BEGIN Dataset
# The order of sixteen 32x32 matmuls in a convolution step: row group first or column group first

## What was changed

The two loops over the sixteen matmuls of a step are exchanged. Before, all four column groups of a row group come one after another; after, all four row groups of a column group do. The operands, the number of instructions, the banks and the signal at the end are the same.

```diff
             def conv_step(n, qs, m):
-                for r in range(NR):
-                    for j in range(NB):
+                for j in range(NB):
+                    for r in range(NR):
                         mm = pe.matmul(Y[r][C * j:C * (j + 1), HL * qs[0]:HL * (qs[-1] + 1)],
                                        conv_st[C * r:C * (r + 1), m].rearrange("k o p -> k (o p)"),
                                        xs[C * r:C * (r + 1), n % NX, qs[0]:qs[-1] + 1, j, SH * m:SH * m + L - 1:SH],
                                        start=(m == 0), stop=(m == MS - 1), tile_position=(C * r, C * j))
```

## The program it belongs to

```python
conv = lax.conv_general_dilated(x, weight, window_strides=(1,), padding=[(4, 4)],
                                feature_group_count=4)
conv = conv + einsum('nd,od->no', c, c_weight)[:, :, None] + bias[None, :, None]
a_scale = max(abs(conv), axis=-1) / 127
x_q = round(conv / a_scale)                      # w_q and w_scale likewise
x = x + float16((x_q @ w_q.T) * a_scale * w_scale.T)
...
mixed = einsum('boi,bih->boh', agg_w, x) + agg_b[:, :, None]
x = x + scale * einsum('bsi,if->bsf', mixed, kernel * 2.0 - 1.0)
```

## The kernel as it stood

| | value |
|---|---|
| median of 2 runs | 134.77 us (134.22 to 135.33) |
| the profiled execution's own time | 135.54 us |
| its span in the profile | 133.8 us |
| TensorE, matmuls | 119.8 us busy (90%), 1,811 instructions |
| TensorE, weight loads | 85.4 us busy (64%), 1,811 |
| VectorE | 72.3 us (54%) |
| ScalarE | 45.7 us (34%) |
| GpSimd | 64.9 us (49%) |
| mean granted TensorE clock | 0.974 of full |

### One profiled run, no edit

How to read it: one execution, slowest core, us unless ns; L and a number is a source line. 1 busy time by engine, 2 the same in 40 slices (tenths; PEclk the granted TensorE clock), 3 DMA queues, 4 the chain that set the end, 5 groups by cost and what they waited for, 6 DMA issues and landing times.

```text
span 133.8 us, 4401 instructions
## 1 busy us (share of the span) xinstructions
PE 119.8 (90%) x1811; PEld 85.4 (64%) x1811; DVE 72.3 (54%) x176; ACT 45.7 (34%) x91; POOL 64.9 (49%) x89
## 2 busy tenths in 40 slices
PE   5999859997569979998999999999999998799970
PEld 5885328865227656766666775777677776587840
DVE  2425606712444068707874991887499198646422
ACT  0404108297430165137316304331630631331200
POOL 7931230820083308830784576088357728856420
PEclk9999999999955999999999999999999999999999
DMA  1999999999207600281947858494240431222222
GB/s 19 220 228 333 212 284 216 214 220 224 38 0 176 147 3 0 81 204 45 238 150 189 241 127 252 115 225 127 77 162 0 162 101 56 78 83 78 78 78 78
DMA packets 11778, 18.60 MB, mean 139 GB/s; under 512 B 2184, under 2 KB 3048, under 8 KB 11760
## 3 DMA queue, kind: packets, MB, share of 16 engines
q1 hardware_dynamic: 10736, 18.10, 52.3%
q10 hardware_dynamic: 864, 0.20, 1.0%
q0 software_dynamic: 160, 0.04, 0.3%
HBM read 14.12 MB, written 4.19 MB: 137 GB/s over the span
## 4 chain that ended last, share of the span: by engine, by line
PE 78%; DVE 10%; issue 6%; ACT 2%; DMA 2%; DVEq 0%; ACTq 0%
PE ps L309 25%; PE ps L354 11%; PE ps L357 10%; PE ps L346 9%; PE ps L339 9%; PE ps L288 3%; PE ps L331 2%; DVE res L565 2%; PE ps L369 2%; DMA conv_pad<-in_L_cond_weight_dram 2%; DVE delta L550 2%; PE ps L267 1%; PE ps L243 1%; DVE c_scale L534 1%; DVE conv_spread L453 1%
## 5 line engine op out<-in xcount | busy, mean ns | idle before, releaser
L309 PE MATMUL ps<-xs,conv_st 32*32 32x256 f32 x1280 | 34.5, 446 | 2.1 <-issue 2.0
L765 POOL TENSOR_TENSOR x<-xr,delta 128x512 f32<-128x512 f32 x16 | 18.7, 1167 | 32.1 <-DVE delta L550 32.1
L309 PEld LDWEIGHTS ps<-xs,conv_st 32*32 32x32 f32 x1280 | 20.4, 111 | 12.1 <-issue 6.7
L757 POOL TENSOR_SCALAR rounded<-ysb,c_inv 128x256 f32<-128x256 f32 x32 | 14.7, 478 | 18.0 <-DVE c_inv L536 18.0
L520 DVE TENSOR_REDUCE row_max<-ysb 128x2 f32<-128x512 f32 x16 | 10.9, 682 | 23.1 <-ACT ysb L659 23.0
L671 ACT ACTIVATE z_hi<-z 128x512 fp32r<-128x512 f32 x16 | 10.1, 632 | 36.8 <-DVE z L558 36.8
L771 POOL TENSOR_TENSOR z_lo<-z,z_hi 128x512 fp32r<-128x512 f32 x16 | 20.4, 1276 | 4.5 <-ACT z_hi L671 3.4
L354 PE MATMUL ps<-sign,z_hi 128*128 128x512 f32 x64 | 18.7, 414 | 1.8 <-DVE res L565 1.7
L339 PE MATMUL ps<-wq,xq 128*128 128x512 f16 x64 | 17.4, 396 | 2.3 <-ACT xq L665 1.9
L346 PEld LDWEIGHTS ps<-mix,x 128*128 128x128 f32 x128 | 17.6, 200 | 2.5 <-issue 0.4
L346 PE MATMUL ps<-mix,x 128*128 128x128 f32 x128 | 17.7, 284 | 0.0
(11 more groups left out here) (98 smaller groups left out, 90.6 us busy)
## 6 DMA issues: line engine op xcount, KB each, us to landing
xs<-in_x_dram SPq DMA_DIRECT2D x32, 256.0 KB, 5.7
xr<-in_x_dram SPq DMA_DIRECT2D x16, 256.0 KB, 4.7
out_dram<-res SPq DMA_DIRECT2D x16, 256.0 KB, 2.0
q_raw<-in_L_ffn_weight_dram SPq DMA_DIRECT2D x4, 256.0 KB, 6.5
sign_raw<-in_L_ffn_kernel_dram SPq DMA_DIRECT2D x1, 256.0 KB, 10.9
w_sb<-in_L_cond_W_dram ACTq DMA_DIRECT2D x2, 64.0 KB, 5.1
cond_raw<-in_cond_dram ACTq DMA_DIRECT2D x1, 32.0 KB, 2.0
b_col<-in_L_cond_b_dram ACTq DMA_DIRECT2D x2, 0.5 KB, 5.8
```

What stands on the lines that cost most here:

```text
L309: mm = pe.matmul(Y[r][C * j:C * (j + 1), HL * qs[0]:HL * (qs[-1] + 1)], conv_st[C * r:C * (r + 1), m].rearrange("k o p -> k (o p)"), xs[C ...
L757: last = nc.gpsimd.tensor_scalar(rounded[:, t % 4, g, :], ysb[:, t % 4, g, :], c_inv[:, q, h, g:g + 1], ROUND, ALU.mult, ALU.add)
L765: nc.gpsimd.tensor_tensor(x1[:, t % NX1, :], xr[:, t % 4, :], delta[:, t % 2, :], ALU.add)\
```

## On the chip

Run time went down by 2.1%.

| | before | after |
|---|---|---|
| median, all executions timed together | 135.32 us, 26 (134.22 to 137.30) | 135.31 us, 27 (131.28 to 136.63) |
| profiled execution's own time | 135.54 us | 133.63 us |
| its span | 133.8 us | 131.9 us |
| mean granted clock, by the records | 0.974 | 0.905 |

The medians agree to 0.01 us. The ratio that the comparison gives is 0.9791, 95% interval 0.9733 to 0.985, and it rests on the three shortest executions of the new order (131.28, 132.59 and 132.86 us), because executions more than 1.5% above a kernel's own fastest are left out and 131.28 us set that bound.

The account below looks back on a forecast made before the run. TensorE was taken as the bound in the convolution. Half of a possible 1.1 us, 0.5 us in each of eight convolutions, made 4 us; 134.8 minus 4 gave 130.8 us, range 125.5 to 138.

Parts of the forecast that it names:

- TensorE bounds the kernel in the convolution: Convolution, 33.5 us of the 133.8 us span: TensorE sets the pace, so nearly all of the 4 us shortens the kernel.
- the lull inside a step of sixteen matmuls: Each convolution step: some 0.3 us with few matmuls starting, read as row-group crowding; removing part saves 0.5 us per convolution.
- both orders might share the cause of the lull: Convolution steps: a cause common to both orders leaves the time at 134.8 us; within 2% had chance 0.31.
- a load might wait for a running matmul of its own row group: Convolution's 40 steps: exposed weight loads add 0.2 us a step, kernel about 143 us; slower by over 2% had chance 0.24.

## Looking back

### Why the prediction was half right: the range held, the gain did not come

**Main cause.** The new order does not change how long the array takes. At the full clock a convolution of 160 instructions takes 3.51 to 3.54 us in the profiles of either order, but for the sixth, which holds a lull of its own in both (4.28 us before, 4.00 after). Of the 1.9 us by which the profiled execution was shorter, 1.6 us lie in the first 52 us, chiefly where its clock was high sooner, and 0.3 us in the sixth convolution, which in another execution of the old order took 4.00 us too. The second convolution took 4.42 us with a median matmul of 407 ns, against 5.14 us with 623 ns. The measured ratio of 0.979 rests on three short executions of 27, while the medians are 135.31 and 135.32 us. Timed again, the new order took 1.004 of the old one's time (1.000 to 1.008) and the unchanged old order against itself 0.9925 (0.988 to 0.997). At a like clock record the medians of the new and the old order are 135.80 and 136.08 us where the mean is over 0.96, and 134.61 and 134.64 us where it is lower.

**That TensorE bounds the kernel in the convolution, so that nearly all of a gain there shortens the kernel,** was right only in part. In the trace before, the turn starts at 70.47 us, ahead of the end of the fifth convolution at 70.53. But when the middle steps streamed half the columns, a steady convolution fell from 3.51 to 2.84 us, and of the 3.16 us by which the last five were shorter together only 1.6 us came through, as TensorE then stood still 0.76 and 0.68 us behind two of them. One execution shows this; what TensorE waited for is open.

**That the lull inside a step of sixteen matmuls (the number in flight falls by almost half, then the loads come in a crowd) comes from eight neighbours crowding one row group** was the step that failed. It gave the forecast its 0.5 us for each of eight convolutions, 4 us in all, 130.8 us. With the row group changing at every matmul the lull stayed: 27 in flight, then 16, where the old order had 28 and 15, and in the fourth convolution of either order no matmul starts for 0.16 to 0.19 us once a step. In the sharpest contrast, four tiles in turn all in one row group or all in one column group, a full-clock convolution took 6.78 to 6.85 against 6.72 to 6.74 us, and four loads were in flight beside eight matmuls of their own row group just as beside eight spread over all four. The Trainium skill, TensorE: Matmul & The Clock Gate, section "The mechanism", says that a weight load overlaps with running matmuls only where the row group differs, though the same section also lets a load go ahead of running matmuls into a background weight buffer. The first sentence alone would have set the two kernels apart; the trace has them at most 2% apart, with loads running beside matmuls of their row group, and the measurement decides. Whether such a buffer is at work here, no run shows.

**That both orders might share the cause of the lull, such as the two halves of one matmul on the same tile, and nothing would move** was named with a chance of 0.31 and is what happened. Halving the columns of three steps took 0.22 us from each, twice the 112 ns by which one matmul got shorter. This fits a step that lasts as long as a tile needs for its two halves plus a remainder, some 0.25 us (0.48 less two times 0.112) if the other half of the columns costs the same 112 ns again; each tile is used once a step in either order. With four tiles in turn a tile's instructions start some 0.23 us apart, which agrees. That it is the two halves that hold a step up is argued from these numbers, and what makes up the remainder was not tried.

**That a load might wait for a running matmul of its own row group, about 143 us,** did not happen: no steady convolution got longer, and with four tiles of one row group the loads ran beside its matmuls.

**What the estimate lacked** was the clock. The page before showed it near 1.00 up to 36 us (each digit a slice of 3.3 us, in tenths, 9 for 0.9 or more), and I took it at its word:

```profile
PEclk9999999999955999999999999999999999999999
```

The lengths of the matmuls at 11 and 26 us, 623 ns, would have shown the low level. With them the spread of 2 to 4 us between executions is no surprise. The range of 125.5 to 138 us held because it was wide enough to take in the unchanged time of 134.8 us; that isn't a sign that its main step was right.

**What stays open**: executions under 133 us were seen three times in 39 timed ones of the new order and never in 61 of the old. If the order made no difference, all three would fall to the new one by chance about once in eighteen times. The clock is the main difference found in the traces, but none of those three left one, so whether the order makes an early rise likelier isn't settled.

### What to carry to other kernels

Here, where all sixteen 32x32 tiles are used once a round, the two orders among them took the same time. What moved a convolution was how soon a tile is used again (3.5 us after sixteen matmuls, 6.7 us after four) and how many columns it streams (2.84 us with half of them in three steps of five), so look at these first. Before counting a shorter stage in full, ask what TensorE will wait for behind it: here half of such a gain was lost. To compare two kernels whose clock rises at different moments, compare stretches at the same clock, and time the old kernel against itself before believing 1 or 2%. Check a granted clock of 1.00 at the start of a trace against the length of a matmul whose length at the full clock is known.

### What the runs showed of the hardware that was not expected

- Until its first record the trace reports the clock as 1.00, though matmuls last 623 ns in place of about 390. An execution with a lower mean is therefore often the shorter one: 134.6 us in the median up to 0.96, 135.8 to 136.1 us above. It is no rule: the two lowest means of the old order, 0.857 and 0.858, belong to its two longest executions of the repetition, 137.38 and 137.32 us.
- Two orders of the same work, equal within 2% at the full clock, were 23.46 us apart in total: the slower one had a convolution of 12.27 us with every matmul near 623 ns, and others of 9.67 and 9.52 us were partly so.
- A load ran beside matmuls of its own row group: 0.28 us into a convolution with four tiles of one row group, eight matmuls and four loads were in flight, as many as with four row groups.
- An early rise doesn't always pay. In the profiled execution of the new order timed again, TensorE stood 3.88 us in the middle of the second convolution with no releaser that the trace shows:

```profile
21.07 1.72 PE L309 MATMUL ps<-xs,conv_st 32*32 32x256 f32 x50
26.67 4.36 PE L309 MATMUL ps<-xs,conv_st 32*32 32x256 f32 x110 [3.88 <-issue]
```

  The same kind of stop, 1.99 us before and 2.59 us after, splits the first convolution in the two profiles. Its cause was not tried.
END Dataset
### Work task
Where the data above reaches the line holding "## Looking back", begin printing, and stop after the line holding "### Why the". Each line must be reproduced exactly, with nothing else added.

### Solution for this exercise
## Looking back

### Why the prediction was half right: the range held, the gain did not come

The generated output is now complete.